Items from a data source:
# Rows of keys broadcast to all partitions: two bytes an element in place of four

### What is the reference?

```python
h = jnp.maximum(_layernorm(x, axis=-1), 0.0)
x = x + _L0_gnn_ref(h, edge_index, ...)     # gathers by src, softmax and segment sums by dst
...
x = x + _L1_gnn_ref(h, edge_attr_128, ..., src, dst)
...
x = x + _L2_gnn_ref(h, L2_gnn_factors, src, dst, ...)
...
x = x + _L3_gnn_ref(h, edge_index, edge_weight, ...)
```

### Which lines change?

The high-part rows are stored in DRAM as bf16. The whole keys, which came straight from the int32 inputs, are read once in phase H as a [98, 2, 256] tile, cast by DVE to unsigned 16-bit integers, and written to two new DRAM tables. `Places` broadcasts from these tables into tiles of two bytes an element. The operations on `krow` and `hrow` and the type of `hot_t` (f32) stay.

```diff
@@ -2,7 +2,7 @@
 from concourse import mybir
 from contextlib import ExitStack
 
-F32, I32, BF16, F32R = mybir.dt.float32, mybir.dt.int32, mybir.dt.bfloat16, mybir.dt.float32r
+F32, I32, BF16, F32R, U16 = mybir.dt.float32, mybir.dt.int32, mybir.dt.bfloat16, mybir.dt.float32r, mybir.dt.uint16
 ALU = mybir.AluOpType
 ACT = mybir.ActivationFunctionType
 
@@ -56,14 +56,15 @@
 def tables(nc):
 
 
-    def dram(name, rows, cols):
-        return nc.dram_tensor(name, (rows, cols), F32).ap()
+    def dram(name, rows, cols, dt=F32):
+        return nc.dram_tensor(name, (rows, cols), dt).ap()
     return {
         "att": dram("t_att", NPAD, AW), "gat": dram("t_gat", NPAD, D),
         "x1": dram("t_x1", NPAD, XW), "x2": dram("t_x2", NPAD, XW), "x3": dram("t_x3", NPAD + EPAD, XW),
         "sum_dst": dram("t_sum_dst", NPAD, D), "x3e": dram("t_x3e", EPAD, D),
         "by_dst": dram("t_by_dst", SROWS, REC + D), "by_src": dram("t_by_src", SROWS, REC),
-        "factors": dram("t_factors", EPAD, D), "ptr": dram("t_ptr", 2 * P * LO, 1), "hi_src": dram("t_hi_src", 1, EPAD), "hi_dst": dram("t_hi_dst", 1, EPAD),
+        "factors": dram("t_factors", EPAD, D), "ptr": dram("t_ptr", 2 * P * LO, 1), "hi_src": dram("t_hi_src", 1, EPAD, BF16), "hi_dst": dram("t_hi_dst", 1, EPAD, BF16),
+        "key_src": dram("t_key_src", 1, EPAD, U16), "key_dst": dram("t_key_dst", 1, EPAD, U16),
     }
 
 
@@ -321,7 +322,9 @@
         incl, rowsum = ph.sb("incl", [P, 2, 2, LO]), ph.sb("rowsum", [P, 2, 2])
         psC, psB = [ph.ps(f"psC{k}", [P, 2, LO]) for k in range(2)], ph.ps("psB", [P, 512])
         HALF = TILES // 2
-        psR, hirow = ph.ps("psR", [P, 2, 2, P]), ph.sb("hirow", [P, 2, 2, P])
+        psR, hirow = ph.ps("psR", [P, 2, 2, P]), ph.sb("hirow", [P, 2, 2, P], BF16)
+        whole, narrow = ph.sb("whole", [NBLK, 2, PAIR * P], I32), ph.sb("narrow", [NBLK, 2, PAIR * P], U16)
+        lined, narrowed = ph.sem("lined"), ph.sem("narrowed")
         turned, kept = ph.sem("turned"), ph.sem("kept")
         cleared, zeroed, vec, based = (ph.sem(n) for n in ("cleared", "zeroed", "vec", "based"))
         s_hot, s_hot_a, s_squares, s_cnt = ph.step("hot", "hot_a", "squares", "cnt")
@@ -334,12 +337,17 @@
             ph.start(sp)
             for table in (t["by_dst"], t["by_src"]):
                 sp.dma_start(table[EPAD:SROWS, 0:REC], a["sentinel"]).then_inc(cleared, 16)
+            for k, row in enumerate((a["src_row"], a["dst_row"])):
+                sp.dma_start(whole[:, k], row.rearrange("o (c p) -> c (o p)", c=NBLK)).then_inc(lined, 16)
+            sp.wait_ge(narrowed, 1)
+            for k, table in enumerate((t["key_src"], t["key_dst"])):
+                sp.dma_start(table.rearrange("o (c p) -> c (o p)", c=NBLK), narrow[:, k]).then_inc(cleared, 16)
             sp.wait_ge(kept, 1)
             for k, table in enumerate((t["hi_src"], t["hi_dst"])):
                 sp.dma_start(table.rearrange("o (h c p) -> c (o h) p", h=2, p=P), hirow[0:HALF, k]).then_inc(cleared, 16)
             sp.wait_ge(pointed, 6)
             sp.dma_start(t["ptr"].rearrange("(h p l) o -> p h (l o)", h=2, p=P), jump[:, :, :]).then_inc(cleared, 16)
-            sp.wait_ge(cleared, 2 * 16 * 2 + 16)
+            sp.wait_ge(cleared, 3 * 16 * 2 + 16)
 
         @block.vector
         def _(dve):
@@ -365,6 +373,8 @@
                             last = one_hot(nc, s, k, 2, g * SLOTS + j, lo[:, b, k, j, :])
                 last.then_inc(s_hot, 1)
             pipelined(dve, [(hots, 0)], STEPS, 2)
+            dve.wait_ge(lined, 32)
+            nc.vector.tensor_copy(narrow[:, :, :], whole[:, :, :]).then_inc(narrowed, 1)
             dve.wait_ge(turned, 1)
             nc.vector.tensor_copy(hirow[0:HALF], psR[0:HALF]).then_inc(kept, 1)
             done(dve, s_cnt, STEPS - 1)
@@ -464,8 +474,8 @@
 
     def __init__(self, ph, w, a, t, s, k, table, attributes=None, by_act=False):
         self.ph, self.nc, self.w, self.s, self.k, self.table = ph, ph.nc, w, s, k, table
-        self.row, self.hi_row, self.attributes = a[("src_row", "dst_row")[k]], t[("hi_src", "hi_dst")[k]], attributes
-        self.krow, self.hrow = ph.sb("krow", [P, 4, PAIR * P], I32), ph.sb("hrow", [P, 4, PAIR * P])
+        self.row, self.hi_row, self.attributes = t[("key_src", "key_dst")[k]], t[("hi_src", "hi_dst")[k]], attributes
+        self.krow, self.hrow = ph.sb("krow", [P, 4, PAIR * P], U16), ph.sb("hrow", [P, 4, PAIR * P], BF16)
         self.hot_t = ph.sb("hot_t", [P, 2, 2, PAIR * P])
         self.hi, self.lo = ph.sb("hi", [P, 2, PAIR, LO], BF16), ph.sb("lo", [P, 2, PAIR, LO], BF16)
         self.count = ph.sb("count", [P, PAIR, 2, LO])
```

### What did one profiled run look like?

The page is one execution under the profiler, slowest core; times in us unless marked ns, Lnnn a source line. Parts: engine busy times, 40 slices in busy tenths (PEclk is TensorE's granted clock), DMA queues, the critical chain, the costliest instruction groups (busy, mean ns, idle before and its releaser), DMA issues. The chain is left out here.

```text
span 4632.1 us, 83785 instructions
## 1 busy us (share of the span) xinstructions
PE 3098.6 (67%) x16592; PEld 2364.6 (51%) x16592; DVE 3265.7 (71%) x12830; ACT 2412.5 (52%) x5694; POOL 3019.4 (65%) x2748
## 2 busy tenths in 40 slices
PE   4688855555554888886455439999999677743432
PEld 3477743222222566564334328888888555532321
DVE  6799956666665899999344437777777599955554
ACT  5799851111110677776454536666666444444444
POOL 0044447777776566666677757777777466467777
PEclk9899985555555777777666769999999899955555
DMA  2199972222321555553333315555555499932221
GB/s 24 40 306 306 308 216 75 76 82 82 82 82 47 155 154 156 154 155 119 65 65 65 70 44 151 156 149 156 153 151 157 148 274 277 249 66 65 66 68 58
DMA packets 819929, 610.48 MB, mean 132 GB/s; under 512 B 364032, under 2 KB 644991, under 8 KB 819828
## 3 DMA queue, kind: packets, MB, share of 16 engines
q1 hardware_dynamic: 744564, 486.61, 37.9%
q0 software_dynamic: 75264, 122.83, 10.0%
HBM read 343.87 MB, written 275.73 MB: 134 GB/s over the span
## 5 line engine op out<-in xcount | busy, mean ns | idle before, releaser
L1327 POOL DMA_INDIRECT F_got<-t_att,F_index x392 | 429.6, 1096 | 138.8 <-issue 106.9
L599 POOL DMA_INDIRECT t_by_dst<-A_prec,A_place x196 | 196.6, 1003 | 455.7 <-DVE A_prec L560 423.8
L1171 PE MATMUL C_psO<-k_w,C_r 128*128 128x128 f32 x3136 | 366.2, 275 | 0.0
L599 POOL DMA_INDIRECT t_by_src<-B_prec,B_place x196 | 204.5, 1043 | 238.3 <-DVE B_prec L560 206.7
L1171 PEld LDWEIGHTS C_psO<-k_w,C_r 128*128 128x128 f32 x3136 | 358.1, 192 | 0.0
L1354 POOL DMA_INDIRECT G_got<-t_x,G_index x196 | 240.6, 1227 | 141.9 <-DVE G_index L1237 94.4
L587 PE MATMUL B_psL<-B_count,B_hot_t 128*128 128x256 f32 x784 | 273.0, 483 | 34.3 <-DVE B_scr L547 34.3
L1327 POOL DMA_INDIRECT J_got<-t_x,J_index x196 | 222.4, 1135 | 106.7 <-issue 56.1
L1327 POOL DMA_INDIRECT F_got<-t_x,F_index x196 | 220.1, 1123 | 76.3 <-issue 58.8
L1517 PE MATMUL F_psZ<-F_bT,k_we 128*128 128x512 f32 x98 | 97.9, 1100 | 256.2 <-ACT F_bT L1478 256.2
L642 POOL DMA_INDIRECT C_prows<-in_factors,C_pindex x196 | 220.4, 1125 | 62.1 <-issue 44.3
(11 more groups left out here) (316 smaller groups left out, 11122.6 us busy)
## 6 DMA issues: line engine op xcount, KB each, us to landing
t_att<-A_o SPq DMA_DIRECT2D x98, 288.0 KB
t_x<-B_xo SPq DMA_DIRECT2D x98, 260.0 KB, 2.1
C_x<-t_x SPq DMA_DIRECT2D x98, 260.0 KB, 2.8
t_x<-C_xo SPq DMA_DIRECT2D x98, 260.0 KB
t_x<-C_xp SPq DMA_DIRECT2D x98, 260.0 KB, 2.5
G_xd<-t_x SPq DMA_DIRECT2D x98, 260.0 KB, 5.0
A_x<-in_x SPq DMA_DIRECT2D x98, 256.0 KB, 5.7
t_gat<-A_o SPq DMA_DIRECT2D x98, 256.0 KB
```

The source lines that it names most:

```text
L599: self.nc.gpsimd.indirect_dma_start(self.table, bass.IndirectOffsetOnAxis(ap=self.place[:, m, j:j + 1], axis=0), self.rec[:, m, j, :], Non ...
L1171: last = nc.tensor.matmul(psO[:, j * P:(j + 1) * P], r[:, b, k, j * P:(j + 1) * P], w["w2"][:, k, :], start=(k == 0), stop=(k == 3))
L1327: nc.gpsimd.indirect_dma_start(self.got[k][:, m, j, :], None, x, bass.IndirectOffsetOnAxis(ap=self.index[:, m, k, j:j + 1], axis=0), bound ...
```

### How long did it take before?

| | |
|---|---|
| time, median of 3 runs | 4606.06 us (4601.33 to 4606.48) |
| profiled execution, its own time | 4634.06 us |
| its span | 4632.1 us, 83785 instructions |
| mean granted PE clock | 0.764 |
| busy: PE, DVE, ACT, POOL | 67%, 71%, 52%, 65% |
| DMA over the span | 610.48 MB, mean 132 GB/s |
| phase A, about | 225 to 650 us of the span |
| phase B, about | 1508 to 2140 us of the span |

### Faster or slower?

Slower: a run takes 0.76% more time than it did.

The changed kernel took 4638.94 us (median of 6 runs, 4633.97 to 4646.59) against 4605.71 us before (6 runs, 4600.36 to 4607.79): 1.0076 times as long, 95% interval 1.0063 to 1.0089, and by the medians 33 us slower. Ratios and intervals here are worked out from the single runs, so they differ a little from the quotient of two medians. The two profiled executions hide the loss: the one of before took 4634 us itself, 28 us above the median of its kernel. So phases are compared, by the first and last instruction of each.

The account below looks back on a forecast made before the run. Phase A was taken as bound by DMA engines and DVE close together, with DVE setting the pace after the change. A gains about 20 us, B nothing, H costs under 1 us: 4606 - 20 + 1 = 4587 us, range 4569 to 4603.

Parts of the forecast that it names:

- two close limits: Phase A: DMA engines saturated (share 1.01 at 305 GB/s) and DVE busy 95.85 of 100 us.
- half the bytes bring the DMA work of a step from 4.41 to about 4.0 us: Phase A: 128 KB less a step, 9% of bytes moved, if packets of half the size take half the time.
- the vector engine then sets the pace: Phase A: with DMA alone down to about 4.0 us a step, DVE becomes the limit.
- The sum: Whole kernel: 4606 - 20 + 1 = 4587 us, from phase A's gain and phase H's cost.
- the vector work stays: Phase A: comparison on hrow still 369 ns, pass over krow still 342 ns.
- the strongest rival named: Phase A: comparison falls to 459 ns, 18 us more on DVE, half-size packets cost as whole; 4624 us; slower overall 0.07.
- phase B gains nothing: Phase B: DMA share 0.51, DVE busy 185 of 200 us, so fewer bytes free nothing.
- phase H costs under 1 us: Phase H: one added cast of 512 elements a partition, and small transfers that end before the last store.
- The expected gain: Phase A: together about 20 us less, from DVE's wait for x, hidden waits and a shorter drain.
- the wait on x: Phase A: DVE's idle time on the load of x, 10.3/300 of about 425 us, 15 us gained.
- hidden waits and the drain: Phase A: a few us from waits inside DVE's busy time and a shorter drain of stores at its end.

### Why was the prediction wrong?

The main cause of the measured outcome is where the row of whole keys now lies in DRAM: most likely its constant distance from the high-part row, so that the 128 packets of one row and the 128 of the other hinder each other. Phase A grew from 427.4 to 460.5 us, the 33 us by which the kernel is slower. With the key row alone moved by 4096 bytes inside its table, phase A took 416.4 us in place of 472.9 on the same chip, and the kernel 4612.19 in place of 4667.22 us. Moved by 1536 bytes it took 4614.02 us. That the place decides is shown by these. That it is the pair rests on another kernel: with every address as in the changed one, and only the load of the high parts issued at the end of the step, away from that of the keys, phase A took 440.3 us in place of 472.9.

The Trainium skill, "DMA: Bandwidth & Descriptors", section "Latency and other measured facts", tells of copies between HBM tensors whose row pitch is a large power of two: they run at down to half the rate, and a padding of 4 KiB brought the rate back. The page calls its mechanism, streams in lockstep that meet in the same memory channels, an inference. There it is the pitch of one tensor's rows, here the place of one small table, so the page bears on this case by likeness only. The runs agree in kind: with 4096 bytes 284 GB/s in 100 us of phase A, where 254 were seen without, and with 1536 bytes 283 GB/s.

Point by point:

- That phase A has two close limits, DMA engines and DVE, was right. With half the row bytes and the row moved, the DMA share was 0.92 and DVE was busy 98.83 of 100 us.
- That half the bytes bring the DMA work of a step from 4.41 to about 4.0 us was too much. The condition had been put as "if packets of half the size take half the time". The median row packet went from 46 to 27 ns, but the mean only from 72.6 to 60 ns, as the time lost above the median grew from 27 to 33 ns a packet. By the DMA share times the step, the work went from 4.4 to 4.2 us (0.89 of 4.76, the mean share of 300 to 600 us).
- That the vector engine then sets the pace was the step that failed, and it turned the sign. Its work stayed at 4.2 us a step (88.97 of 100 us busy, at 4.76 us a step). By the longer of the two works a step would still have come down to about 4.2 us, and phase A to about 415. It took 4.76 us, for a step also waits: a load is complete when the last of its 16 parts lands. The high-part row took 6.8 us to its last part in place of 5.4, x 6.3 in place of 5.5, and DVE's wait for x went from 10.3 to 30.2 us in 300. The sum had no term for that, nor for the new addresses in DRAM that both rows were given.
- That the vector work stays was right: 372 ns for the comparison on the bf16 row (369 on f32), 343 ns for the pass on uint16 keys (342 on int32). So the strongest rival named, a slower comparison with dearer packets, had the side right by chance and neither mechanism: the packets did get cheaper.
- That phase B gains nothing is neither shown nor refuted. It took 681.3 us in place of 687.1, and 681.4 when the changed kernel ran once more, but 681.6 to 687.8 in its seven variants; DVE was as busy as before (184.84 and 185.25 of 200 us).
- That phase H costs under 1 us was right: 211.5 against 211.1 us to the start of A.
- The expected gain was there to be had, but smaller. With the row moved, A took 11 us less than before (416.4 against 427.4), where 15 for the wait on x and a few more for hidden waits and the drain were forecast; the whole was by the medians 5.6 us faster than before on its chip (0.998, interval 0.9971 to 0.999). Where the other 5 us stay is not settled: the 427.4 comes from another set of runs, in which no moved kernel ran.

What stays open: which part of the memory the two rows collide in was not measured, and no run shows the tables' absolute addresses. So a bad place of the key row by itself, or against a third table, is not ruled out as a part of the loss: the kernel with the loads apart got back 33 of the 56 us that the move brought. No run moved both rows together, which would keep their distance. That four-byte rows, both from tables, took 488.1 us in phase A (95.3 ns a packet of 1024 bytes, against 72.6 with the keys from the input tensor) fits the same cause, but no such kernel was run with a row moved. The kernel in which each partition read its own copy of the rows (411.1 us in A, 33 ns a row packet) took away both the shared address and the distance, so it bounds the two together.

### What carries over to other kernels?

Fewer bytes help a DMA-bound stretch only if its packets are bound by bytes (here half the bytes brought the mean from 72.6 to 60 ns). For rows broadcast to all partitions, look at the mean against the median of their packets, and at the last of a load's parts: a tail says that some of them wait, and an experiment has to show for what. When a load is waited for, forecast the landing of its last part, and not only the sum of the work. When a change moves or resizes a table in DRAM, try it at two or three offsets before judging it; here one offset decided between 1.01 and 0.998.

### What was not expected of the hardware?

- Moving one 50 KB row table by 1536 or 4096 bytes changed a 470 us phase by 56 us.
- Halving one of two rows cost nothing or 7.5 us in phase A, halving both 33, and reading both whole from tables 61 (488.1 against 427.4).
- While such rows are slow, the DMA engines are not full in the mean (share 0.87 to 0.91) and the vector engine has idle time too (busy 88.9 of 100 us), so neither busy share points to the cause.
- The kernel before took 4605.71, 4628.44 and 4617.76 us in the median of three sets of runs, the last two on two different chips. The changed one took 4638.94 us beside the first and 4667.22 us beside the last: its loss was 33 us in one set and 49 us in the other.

- Instructions to follow
For the string "lines", filter the data and copy out each line where it occurs.

- Your solution
### Which lines change?
The source lines that it names most:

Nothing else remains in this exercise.